An alternative method for save_modelseries() specialised for model input sequences.

save_factorseries() None[source]

An alternative method for save_modelseries() specialised for model factor sequences.

save_fluxseries() None[source]

An alternative method for save_modelseries() specialised for model flux sequences.

save_stateseries() None[source]

An alternative method for save_modelseries() specialised for model state sequences.

save_nodeseries() None[source]

An alternative method for save_modelseries() specialised for node sequences.

save_simseries() None[source]

An alternative method for save_modelseries() specialised for simulation sequences of nodes.

save_obsseries() None[source]

An alternative method for save_modelseries() specialised for observation sequences of nodes.

load_allseries() None[source]

Read the time-series data of all current IOSequence objects at once from data file(s).

See the main documentation on class HydPy for further information.

load_modelseries() None[source]

An alternative method for load_modelseries() specialised for model sequences.

load_inputseries() None[source]

An alternative method for load_modelseries() specialised for model input sequences.

load_factorseries() None[source]

An alternative method for load_modelseries() specialised for model factor sequences.

load_fluxseries() None[source]

An alternative method for load_modelseries() specialised for model flux sequences.

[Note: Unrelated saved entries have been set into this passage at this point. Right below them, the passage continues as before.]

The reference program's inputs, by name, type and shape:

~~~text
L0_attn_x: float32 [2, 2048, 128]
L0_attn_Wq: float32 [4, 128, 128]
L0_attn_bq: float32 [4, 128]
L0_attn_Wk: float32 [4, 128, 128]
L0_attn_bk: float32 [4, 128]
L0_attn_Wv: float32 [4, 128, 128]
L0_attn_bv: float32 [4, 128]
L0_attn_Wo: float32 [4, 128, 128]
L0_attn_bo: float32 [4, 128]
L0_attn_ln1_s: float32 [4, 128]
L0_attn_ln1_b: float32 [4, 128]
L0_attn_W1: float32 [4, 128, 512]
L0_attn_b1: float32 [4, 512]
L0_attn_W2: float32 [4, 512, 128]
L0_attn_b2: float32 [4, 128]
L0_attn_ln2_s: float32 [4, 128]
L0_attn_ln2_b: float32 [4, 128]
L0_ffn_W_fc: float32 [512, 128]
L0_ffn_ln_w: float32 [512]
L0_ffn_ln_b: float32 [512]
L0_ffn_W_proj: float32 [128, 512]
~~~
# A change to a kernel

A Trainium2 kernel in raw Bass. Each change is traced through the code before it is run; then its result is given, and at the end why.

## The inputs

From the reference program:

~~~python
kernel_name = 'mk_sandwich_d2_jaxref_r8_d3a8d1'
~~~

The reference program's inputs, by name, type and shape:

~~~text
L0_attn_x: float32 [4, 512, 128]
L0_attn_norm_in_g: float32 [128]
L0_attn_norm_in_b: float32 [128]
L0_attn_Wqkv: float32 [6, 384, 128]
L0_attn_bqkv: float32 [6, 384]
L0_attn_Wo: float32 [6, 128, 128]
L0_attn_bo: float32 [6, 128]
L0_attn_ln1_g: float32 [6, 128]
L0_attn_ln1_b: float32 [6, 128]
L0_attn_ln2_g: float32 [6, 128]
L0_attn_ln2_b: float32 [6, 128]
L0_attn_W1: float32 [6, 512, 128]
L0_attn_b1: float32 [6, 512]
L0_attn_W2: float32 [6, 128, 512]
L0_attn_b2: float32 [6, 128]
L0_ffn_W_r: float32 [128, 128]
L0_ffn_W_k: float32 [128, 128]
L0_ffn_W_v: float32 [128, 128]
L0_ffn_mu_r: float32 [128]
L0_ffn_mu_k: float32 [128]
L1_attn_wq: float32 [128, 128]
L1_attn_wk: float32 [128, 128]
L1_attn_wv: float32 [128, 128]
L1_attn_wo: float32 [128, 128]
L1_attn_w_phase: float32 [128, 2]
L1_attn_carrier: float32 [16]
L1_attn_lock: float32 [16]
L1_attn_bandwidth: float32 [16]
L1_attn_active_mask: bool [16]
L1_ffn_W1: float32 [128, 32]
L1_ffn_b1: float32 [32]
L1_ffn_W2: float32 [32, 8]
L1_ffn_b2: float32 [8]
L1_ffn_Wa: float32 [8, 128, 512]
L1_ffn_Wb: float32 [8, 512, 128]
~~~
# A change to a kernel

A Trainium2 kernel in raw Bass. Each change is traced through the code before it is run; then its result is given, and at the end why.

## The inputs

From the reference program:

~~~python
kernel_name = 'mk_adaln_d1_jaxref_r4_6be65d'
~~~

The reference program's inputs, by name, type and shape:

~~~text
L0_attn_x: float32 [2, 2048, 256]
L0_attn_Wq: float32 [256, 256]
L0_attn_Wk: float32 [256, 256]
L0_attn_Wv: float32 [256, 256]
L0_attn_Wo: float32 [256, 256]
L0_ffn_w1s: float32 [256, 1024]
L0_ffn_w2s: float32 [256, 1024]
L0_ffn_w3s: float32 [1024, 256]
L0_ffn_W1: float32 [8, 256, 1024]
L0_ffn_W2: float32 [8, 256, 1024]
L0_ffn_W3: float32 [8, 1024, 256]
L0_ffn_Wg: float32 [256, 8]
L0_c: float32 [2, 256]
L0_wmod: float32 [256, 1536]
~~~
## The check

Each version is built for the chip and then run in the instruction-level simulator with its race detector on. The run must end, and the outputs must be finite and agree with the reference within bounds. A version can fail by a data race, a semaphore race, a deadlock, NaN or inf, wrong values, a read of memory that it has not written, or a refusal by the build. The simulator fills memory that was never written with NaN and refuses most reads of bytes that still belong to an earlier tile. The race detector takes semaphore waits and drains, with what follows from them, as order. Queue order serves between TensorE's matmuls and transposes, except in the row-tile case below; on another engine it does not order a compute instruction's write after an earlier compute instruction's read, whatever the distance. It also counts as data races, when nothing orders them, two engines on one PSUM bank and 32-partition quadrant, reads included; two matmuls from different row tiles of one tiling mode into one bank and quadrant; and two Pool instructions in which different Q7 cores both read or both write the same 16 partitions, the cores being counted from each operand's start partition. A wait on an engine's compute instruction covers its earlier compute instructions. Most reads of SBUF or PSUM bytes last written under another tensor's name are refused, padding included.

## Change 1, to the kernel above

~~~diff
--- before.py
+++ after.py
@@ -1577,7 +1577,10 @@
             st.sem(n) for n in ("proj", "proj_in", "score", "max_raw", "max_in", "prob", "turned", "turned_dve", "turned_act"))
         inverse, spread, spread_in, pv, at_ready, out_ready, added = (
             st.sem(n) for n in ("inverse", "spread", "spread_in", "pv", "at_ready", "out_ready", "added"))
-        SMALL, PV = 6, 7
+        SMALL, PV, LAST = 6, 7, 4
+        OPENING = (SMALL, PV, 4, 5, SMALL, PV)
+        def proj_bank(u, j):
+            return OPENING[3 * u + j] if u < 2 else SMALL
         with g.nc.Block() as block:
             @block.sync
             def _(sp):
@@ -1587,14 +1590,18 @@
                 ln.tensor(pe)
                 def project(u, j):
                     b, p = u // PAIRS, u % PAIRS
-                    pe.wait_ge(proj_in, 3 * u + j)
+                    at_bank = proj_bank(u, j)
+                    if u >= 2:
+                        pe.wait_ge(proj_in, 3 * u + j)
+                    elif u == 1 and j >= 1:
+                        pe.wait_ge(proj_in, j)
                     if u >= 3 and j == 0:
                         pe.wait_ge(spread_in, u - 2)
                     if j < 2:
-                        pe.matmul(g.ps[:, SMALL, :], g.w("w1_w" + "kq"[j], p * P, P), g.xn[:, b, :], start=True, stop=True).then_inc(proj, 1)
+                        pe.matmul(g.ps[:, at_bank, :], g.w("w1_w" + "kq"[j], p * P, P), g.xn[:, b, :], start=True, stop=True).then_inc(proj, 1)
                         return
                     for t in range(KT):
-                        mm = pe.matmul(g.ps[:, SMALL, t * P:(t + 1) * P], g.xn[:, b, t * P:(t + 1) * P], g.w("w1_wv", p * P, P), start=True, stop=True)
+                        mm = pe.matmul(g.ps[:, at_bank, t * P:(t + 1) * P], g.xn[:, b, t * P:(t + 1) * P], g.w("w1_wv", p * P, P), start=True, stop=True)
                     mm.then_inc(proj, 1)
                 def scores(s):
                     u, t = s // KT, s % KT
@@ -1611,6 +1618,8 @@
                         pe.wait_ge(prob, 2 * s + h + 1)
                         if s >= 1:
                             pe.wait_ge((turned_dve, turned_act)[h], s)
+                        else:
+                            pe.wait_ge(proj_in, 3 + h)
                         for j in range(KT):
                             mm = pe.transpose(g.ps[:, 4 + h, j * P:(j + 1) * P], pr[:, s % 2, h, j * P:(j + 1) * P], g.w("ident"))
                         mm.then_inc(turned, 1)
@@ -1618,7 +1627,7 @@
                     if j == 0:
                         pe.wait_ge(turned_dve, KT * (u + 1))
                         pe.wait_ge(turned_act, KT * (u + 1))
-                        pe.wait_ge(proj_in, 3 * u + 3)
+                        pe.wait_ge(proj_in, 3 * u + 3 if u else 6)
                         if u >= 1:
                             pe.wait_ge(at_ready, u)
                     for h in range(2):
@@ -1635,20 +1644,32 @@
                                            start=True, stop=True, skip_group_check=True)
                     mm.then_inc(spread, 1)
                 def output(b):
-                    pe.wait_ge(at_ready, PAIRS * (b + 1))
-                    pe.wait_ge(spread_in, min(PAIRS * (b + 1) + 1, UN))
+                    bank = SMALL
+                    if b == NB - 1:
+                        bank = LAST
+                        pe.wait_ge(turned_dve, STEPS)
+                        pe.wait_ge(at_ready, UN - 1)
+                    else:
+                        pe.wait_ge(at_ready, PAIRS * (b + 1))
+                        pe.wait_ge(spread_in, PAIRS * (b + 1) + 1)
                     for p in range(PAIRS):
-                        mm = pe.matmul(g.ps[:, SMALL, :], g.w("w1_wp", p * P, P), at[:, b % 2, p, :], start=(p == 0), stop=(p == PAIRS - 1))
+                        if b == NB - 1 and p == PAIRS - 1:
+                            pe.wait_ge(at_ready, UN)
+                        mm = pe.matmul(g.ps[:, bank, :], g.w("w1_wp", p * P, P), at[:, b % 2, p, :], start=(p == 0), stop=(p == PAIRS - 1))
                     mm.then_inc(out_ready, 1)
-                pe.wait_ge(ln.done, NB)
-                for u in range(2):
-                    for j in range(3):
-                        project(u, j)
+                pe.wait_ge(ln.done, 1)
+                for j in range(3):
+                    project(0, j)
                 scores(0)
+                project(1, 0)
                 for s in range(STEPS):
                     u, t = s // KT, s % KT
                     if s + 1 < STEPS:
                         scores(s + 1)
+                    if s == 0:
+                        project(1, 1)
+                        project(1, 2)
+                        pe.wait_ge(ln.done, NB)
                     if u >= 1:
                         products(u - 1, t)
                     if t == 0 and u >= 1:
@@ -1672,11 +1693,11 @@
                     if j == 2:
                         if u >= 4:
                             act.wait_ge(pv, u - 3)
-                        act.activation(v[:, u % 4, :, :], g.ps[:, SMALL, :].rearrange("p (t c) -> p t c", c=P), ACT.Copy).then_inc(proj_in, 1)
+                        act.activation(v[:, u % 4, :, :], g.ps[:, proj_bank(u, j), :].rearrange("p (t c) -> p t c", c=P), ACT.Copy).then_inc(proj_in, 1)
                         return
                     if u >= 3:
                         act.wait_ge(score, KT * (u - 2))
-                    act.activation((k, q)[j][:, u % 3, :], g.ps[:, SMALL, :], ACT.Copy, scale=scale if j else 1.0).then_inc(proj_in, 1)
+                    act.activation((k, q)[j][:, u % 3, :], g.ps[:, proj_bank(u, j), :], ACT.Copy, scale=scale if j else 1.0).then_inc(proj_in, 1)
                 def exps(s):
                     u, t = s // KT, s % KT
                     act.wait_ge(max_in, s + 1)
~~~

load_stateseries() None[source]

An alternative method for load_modelseries() specialised for model state sequences.

load_nodeseries() None[source]

An alternative method for load_modelseries() specialised for node sequences.

load_simseries() None[source]

An alternative method for load_modelseries() specialised for simulation sequences of nodes.

load_obsseries() None[source]

An alternative method for load_modelseries() specialised for observation sequences of nodes.

hydpy.core.hydpytools.create_directedgraph(devices: HydPy | Selection) DiGraph[source]

Create a directed graph based on the given devices.